Grid control therapy

I've had a lot of bad experiencing installing and managing the OEM grid control.  Today has been the worst day ever and - as an alternative to self-mutilation - I decided that I would document my woes as they occur as a sort of therapy

<p>oem blog</p>  

Here's the background to my latest woes:

On Monday I realized that the database that holds my test grid control repository was severly corrupt: a bunch of ora-600s with internal codes that were associated with rollback segment corruption.  Since the DB had no "real" data and I was lacking a recent backup I decided to rebuild the (RAC cluster) database.

The rebuild was no drama, but since this DB had my grid control repository I decided I'd better re-install grid control as well.  That's when everything went south.

The installation would proceed normally without errors until it reported errors configuring the agent. 

Logs showed that the agent was installed apparently OK,but that the management server was no-where to be found.  opmn status showed every other friggin process but not even an entry for the OMS.  The SYSMAN schema had not even been properly installed.  Somehow, installing the OMS for the second time was screwing things up.

[oracle@mel601416 ~]$ emctl status oms
Oracle Enterprise Manager 10g Release 10.2.0.1.0
Copyright (c) 1996, 2005 Oracle Corporation.  All rights reserved.
Oracle Management Server is not functioning because of the following reason:
Unexpected error occurred. Check error and log files.

There's no trace files indicating OMS has ever really started (No emoms.trc for instance).

The only logs are emctl logs - created when I do a status request - with AgentStatus.pm: Unknown command encountered.

So next I tried tearing everything down and installing grid control with a new database, thinking that surely this would avoid the apparent "I don't need to install a DB" problem.  No luck.  No database created - no attempt to start OMS.

So I tried renaming the /etc/oraInst.loc file so my installer was unaware of all previous installs. Sigh.  Same result.   

I spent many hours scouring technet, metalink and googling.... eventually found http://forums.oracle.com/forums/thread.jspa?threadID=337544&start=15&tstart=0 in which a bunch of poor souls who have encountered this problem commiserate.  Suggestions from there include:

     
  • Remove any 'legacy' listeners (9i)
  •  
  • This mysterious sequence:

echo `find / -name libdb.so.2 -print` >> /etc/ld.so.conf
find . -name libdb.so.2 -print
.......
vi /etc/ldso.conf
- add result from find
ldconfig -v  (run as root)                   

     
  • clean up /etc/hosts (remove ipv6 and check hostname is exactly right)
  •  
  • turn off seLinux
  •  
  • remove all symlinks in the installation directory path
     

The last one really rang a bell with me, since only a few weeks ago I had in fact symlinked the oracle home to a new filesystem.  So....

Hooray!  Avoiding the symlinks allowed the OMS configuration to proceed.  Still had many hours of trying to install:  first had to remove SYSMAN and MGMT_VIEW schemas (see metalink note 358627.1).  Then I had mysterious communication failures during the final phase of opmn setup.  Sigh.  Being as it was close to midnight I blew it all away in the hope that a straight forward install would now work and (at about 1am) .... Kapla!  (Klingon for Victory: see http://www.khemorex-klinzhai.de/e/Hol/). 

Alls well that ends well?

This isn't the first time I've struggled with grid control install. My original attempt to install on a windows system never succeeded and while my previous linux based control worked fine most of the time, I still must have spend many hours fiddling with configuration files to make everything talk together properly.

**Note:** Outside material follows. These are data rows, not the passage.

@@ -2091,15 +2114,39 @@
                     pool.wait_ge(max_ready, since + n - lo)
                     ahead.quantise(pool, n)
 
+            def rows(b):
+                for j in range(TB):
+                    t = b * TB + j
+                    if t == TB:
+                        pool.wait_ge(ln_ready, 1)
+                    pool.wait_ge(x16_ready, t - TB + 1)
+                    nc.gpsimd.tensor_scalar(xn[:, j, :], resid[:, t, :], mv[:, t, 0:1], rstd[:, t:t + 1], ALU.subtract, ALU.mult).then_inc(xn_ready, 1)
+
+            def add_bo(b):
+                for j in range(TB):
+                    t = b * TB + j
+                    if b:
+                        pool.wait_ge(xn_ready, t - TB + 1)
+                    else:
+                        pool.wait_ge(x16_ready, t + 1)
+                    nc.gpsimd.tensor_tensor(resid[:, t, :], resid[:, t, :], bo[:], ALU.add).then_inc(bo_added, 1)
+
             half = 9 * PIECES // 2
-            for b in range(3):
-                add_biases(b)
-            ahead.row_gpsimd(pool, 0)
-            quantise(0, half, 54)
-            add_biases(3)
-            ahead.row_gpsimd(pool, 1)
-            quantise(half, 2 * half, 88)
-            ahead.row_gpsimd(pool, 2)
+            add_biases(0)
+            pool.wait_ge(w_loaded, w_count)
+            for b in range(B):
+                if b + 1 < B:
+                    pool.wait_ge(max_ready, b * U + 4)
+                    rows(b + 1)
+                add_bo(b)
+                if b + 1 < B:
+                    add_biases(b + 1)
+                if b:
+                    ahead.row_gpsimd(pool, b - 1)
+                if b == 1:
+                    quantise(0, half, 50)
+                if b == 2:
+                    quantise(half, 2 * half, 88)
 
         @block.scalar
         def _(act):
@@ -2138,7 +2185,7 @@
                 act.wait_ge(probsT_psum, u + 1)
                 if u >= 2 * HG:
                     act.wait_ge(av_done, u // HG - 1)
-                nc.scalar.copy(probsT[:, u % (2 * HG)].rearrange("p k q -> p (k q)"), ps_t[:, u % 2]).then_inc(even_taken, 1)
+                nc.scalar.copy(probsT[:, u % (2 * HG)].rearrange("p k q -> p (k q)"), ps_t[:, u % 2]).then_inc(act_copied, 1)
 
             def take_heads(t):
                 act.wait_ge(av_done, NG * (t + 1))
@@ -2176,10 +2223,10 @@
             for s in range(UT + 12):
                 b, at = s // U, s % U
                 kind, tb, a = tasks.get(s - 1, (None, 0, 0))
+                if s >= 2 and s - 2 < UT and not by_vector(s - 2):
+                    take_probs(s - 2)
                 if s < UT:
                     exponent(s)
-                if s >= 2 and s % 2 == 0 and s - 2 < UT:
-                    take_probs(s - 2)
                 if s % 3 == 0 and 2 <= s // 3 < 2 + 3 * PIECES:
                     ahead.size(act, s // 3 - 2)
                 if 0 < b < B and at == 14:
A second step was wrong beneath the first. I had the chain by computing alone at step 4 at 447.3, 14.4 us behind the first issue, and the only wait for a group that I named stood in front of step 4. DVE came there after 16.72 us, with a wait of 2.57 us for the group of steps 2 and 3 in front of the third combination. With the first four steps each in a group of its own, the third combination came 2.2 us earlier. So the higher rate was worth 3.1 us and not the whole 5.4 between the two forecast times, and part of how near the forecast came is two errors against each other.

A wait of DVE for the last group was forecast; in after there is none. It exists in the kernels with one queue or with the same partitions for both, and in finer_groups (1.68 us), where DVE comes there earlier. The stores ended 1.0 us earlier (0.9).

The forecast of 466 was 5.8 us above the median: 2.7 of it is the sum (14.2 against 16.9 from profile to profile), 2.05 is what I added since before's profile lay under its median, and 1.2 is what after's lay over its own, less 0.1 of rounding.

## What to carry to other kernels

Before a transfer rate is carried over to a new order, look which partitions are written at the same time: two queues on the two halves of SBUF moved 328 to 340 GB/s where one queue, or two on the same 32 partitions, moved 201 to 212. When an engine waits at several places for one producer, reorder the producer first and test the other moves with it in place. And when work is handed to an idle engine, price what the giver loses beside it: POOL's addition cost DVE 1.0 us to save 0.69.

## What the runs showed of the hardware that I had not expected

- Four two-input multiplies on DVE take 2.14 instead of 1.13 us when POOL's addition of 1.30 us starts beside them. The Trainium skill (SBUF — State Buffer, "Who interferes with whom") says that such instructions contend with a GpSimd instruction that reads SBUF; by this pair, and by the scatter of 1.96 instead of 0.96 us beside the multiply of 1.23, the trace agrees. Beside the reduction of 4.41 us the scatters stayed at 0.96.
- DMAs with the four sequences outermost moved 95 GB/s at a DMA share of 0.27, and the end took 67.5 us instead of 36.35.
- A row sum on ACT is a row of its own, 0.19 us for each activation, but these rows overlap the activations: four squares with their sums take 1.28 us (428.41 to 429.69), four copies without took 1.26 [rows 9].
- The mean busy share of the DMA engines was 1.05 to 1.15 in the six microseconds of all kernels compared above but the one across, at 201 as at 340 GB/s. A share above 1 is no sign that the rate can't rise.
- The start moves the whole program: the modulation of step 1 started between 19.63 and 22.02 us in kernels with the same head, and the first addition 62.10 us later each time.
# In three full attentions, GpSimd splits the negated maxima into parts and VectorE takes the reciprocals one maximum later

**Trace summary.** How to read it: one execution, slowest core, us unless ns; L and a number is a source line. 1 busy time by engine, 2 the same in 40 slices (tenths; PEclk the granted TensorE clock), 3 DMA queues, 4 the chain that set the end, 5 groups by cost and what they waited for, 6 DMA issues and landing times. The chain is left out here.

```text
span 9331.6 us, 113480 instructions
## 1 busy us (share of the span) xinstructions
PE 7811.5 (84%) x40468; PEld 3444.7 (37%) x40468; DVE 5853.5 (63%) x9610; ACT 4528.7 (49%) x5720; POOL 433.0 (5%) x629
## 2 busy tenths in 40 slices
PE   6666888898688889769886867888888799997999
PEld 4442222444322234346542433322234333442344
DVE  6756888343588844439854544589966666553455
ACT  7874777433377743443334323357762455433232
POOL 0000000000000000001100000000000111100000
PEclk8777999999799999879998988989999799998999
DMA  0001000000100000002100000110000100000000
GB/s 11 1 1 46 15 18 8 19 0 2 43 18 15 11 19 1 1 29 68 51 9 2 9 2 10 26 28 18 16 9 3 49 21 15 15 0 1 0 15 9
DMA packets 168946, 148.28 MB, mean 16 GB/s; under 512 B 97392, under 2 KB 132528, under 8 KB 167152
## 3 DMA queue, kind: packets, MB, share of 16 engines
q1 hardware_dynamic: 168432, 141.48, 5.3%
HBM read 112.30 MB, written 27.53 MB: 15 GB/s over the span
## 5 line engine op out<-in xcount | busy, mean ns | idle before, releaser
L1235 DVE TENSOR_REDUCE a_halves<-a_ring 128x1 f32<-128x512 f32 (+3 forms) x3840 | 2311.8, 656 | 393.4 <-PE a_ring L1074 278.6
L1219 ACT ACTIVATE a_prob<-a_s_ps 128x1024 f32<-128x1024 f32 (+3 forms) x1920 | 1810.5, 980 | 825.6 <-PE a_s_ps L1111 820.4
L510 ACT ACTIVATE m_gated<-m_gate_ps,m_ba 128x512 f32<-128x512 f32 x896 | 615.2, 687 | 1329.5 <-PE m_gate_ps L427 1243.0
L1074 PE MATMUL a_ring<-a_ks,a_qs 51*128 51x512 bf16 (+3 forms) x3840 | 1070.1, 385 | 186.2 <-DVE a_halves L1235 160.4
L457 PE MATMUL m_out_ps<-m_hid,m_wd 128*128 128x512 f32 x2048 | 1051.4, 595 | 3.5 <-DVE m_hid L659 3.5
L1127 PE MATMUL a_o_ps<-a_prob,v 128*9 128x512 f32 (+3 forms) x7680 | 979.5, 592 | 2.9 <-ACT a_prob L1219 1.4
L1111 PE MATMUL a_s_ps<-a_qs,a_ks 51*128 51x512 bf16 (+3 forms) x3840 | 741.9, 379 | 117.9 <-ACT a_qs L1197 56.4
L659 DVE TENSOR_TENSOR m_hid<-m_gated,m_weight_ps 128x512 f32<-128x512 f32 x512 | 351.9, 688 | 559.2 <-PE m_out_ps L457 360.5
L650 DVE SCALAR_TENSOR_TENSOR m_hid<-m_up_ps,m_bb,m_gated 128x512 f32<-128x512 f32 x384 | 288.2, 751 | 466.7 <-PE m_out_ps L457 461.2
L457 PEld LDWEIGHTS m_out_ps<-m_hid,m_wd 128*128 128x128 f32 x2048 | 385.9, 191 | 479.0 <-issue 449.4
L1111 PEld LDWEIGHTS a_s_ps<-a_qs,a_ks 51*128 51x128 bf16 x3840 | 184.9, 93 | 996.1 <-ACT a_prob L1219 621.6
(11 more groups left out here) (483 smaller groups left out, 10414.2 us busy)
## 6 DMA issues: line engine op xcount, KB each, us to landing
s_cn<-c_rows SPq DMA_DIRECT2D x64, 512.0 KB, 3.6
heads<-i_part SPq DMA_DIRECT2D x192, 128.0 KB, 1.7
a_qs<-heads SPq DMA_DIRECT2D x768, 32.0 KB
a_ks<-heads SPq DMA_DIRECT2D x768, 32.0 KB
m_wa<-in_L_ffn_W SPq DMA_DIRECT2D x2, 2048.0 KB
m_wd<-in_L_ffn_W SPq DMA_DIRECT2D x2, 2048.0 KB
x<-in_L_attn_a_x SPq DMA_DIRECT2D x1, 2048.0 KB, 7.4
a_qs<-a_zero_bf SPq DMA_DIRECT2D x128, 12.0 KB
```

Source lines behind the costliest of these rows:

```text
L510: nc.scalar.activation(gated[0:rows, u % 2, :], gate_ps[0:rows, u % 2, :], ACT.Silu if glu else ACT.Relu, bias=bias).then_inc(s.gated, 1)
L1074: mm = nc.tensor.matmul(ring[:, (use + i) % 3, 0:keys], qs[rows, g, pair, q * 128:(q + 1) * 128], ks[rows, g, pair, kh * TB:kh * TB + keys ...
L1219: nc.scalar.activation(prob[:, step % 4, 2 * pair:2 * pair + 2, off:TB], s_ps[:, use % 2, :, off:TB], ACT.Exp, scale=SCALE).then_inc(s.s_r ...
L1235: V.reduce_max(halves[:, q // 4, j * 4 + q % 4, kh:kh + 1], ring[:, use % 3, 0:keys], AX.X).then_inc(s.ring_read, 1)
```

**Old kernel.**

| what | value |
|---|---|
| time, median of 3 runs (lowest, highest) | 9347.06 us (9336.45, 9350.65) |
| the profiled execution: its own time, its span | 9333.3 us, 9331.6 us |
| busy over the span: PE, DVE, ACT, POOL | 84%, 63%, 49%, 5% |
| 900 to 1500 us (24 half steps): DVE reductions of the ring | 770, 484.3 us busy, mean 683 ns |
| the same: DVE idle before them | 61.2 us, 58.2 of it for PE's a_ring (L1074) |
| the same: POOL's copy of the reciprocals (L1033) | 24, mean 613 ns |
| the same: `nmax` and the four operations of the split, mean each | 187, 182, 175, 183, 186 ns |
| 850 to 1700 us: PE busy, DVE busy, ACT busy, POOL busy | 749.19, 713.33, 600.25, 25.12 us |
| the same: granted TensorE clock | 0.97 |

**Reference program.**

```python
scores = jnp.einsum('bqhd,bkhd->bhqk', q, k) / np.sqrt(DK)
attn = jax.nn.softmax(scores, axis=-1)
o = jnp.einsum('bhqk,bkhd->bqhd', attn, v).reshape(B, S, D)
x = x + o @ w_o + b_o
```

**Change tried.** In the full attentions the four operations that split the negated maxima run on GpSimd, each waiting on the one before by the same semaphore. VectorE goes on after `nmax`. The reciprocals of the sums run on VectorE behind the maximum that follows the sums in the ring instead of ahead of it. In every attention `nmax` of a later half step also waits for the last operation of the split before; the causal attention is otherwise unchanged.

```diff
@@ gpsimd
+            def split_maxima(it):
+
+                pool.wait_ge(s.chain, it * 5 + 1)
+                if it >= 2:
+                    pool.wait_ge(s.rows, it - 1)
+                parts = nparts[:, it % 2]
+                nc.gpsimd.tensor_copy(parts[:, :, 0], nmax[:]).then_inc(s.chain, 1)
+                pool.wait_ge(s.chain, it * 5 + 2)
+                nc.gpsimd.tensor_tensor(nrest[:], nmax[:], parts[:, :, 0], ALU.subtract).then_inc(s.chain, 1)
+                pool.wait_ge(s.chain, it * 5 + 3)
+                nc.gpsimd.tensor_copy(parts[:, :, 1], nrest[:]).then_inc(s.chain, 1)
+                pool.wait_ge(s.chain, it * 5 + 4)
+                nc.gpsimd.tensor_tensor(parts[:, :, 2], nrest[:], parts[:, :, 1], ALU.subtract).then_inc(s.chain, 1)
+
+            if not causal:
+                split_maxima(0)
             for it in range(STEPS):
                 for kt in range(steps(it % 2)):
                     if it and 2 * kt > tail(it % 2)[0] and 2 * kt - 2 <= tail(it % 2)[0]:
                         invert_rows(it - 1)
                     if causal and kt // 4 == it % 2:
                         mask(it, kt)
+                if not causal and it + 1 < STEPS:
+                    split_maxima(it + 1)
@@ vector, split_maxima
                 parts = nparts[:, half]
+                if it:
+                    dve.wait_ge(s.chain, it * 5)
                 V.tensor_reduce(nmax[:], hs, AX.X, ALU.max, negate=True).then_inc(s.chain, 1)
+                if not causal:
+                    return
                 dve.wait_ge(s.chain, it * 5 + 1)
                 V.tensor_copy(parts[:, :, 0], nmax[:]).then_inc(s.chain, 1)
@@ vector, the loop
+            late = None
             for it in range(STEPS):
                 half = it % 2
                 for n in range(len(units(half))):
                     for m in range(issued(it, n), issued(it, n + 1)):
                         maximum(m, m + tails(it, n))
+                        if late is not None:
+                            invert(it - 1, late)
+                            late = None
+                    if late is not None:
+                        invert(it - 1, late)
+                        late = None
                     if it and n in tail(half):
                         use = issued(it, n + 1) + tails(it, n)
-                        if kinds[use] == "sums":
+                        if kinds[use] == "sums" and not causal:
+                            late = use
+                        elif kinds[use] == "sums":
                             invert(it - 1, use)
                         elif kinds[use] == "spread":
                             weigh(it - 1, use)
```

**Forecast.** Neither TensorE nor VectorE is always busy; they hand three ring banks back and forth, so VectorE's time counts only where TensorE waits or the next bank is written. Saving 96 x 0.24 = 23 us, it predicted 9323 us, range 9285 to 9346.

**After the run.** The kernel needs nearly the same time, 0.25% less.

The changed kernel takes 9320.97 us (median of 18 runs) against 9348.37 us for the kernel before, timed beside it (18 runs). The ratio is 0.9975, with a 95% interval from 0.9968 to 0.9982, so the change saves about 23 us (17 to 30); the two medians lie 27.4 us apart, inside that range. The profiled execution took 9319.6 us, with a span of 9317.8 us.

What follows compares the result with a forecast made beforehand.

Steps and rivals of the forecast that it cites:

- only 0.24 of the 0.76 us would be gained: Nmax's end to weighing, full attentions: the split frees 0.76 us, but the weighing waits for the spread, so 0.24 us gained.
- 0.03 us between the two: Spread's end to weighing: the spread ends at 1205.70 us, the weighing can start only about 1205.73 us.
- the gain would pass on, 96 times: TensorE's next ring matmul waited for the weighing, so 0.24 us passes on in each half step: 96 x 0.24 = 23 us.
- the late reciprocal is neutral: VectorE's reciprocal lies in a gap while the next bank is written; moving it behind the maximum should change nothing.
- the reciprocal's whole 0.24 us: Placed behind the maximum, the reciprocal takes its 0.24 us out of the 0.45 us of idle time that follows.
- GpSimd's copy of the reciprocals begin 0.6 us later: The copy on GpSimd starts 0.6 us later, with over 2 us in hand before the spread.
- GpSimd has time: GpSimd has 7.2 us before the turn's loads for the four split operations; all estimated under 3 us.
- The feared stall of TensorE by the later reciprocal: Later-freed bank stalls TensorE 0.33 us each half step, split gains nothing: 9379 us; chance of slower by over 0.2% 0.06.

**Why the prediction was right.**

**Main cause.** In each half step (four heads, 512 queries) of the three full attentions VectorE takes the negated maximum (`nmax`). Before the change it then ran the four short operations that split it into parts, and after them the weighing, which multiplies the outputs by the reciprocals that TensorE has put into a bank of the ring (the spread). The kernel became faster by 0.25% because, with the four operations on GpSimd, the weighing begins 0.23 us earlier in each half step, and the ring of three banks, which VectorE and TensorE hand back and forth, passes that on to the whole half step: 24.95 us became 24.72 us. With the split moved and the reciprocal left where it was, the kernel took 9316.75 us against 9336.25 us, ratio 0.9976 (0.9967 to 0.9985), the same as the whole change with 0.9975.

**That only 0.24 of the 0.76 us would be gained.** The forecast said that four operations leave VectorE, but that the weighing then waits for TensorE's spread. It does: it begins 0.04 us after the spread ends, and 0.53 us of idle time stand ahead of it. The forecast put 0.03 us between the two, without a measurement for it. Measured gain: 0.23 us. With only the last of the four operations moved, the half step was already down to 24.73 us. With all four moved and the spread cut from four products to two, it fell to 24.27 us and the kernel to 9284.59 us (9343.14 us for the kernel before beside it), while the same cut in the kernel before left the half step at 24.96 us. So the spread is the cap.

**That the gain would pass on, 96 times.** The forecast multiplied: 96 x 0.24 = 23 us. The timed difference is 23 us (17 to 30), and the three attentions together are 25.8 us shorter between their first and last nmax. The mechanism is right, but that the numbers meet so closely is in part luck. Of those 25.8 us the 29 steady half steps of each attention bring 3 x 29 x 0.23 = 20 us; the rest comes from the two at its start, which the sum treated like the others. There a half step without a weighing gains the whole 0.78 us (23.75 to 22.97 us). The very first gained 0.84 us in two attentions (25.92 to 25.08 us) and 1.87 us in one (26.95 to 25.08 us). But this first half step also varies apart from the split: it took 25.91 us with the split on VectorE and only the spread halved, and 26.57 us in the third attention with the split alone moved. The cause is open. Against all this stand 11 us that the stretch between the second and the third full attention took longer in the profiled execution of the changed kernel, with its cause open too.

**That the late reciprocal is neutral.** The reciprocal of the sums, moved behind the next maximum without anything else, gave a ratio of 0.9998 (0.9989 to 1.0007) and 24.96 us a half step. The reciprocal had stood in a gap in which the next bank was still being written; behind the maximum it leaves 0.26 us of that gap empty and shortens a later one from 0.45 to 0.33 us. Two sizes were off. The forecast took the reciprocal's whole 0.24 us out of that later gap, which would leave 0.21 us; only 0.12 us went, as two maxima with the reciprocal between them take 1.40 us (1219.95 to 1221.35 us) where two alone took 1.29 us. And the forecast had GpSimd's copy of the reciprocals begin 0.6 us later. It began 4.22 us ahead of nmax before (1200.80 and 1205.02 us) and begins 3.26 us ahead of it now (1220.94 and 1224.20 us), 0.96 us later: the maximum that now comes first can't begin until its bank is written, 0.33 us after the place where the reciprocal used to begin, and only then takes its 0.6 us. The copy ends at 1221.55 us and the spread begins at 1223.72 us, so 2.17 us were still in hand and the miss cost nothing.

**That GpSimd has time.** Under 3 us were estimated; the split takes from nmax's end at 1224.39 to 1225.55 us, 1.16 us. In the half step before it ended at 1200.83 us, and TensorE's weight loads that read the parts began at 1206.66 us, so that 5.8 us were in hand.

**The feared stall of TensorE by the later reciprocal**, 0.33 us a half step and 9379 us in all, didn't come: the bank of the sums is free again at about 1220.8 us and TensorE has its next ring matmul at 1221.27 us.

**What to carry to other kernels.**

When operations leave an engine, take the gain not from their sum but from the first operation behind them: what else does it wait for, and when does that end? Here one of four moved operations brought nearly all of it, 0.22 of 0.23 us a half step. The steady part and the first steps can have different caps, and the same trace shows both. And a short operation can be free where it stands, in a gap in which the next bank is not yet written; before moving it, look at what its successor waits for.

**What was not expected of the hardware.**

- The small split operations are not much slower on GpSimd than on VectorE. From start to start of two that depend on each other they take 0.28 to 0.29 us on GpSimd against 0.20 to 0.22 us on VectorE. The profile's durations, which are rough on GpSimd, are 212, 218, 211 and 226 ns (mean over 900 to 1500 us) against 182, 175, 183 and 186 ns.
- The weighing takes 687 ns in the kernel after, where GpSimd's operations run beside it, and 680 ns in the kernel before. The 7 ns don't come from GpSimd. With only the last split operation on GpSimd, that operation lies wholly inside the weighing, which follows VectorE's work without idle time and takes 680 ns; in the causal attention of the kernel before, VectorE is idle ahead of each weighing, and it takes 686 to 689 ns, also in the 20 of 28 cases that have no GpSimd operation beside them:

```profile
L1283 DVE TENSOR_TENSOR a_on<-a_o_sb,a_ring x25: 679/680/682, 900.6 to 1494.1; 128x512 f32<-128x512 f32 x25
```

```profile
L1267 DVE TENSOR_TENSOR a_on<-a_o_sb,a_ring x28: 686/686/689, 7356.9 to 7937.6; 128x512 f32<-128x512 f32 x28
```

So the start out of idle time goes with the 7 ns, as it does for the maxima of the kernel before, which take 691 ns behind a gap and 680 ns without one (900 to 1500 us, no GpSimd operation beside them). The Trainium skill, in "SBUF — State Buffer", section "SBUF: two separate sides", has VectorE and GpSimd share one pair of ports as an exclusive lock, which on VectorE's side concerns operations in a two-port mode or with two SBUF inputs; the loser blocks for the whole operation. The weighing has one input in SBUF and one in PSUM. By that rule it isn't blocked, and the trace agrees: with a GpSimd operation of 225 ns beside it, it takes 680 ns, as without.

I'm hardly an unbiased source - our Spotlight and Foglight products are sometimes seen to be competitive so you might want to take my opinions with a grain of salt.  However, I've become convinced that while Grid control and OEM undoubtedly reduce DBA overheads (though I think in some areas - particularly diagnostics and RAC OEM is way short of acceptable) the overhead of managing and configuration OEM/Grid is just too high.  And the reason is that the OEM stack is just way too complex a solution for the task at hand.  If you do a opmnctl status you'll see a list of at list eight seperate entities that interact to perform OMS services - and I bet that very few DBAs know what each of them are.   And that's before you add in the agents and internal web apps that perform the various OEM functions.

Compare the OEM/Grid implementation to the far simpler MySQLs LAMP based solution: the number of moving parts in the MySQL soluiton are far less than in OEM, and yet it appears to provide virtually the same functionality (for the DBA at least).

I can't help thinking that in the future every Oracle DBA is going to need to be an expert in the OEM software stack - and consequently an expert in J2EE, Apache, OC4J as well as OEM specifically - to be able to manage enterprise deployments. That's good news for the Oracle DBA job market - as automation reduces the overhead of managing the database, the overhead of managing the automation itself keeps us all in work :-).